Boolean Network Modeling Identifies Cognitive Resilience in the First Murine Model of Asymptomatic Alzheimer Disease
Boolean Network Modeling Identifies Cognitive Resilience in the First Murine Model of Asymptomatic Alzheimer Disease
Jati, S.; Taheri, S.; Kal, S.; Sinha, S.; Head, B. P.; Mahata, S. K.; Sahoo, D.
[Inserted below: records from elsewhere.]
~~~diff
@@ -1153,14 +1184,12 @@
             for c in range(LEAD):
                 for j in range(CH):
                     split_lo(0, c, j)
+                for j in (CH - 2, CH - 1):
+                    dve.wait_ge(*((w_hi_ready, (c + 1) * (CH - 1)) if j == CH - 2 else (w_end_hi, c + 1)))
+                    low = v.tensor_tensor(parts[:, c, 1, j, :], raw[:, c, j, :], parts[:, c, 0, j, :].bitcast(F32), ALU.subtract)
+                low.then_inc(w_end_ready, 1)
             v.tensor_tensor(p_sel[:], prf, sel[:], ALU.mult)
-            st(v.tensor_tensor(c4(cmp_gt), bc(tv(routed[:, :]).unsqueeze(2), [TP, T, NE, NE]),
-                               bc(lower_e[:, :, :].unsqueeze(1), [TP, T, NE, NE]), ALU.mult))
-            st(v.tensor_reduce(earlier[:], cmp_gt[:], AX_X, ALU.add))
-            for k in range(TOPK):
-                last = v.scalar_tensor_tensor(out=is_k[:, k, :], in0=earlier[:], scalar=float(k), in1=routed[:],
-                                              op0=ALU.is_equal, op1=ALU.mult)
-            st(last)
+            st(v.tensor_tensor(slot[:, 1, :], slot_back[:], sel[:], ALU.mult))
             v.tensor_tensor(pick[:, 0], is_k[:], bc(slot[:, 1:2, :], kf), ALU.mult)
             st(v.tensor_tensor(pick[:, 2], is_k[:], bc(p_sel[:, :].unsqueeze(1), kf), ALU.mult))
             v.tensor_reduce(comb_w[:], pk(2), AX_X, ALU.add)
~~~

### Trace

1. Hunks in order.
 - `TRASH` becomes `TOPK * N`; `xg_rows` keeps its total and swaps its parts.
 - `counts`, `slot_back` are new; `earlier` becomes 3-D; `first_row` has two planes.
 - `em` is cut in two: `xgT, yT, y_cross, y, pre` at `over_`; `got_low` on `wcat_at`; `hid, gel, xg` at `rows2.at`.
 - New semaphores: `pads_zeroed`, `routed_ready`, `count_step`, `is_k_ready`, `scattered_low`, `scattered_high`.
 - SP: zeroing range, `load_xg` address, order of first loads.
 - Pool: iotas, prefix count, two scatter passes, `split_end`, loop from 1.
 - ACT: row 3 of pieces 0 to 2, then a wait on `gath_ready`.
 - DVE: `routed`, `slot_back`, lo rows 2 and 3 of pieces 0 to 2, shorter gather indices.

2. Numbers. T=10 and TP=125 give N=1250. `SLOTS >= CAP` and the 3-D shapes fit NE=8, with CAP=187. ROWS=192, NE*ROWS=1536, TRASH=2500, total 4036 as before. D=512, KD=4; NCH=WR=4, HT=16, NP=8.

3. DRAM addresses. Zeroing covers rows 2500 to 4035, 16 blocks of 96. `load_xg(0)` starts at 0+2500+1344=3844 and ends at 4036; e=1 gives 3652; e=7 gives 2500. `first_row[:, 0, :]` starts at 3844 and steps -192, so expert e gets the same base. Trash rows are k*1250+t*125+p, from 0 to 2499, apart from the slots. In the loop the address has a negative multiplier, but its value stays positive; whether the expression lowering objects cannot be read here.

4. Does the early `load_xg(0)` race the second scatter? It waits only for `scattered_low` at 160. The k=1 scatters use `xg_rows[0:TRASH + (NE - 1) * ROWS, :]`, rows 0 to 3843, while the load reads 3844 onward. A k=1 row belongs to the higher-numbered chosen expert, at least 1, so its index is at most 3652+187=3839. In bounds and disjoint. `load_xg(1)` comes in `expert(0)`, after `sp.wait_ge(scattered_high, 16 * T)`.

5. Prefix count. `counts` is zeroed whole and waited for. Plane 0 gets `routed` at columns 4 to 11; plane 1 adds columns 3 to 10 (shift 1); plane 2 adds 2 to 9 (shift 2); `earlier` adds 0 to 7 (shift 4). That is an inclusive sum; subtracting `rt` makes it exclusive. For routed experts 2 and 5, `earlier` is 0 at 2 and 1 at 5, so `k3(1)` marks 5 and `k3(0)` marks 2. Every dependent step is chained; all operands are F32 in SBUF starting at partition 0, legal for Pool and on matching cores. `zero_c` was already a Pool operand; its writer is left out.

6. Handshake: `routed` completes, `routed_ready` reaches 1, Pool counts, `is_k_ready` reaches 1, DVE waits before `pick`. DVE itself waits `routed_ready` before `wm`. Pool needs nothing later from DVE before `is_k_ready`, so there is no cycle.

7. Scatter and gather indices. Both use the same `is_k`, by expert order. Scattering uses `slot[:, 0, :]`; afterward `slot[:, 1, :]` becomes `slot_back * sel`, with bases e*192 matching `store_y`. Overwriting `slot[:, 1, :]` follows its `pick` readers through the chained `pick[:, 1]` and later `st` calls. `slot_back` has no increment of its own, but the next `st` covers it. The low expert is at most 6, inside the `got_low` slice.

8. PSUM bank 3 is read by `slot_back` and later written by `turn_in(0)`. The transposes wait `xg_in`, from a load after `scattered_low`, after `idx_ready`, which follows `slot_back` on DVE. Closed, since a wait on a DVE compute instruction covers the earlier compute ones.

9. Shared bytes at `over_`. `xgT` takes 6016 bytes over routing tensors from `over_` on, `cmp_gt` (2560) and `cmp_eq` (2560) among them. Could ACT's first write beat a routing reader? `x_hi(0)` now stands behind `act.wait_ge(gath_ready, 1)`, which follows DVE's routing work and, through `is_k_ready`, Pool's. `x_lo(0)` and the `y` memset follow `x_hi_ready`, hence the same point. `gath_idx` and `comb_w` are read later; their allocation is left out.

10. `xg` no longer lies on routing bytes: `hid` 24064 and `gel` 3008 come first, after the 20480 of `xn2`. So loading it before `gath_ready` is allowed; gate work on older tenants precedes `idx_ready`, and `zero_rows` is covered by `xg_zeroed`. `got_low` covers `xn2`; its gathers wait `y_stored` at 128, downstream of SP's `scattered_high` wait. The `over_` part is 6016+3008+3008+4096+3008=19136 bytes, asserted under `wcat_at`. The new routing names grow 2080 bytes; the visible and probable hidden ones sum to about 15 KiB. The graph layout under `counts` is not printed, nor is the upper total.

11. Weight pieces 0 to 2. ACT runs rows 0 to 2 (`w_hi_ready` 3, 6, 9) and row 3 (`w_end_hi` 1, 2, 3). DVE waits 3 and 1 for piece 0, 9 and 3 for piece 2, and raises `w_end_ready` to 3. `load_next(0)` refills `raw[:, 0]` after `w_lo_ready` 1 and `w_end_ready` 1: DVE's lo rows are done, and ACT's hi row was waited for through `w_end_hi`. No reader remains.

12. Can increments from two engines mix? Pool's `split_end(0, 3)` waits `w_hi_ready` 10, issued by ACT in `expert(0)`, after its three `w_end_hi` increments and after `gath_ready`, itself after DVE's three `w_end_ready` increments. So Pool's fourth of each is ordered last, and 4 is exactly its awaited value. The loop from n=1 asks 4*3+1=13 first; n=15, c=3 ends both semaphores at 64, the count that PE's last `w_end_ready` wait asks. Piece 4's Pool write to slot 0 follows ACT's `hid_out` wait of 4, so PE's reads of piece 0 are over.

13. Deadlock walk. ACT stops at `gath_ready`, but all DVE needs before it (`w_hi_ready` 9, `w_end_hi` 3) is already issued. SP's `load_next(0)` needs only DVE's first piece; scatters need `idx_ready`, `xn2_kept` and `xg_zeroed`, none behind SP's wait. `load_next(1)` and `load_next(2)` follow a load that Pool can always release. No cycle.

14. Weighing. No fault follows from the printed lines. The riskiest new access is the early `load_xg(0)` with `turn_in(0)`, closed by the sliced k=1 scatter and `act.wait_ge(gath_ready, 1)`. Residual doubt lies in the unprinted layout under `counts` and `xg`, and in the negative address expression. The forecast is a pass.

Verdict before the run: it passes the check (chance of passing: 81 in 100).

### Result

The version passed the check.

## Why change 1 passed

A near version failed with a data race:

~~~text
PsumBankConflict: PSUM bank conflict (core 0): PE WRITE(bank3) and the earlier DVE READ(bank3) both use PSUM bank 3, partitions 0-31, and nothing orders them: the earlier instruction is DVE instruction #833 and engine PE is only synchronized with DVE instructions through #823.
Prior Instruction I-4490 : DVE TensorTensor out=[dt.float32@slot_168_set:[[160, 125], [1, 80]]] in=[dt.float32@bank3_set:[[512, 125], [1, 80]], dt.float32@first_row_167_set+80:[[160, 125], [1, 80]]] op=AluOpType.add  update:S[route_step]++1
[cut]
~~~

AbstractAlzheimer disease (AD) is a progressive neurodegenerative disorder defined by amyloid beta plaques and neurofibrillary tangles (NFTs), yet approximately 30% of aged individuals exhibit these hallmark lesions without developing cognitive impairment, a clinically silent condition termed asymptomatic AD (AsymAD). The molecular basis of this cognitive resilience remains poorly understood due to a lack of mechanistic models. Here, we integrate systems level Boolean network modeling with in vivo validation to define the transcriptomic logic of AsymAD and uncover a novel preclinical model. Using Boolean implication networks trained on large-scale human cortical RNA seq datasets, we identified a robust and invariant AD gene signature that accurately stratifies disease states across independent datasets. Application of this signature to Chromogranin A deficient PS19 mice (CgA-KO/PS19) revealed a unique resilience phenotype: male mice developed AD like molecular and neuropathological profiles in the pre-frontal cortex yet retained intact learning and memory. Female CgA-KO/PS19 mice displayed even greater protection, including reduced Tau phosphorylation and preserved synaptic ultrastructure. These findings establish the first validated murine model of AsymAD and identify CgA as a modifiable node linking neuroendocrine signaling, Tauopathy, and cognitive preservation. This work provides a scalable platform to probe sex-specific resilience, uncover early-stage biomarkers, and accelerate preventive therapeutic development in AD.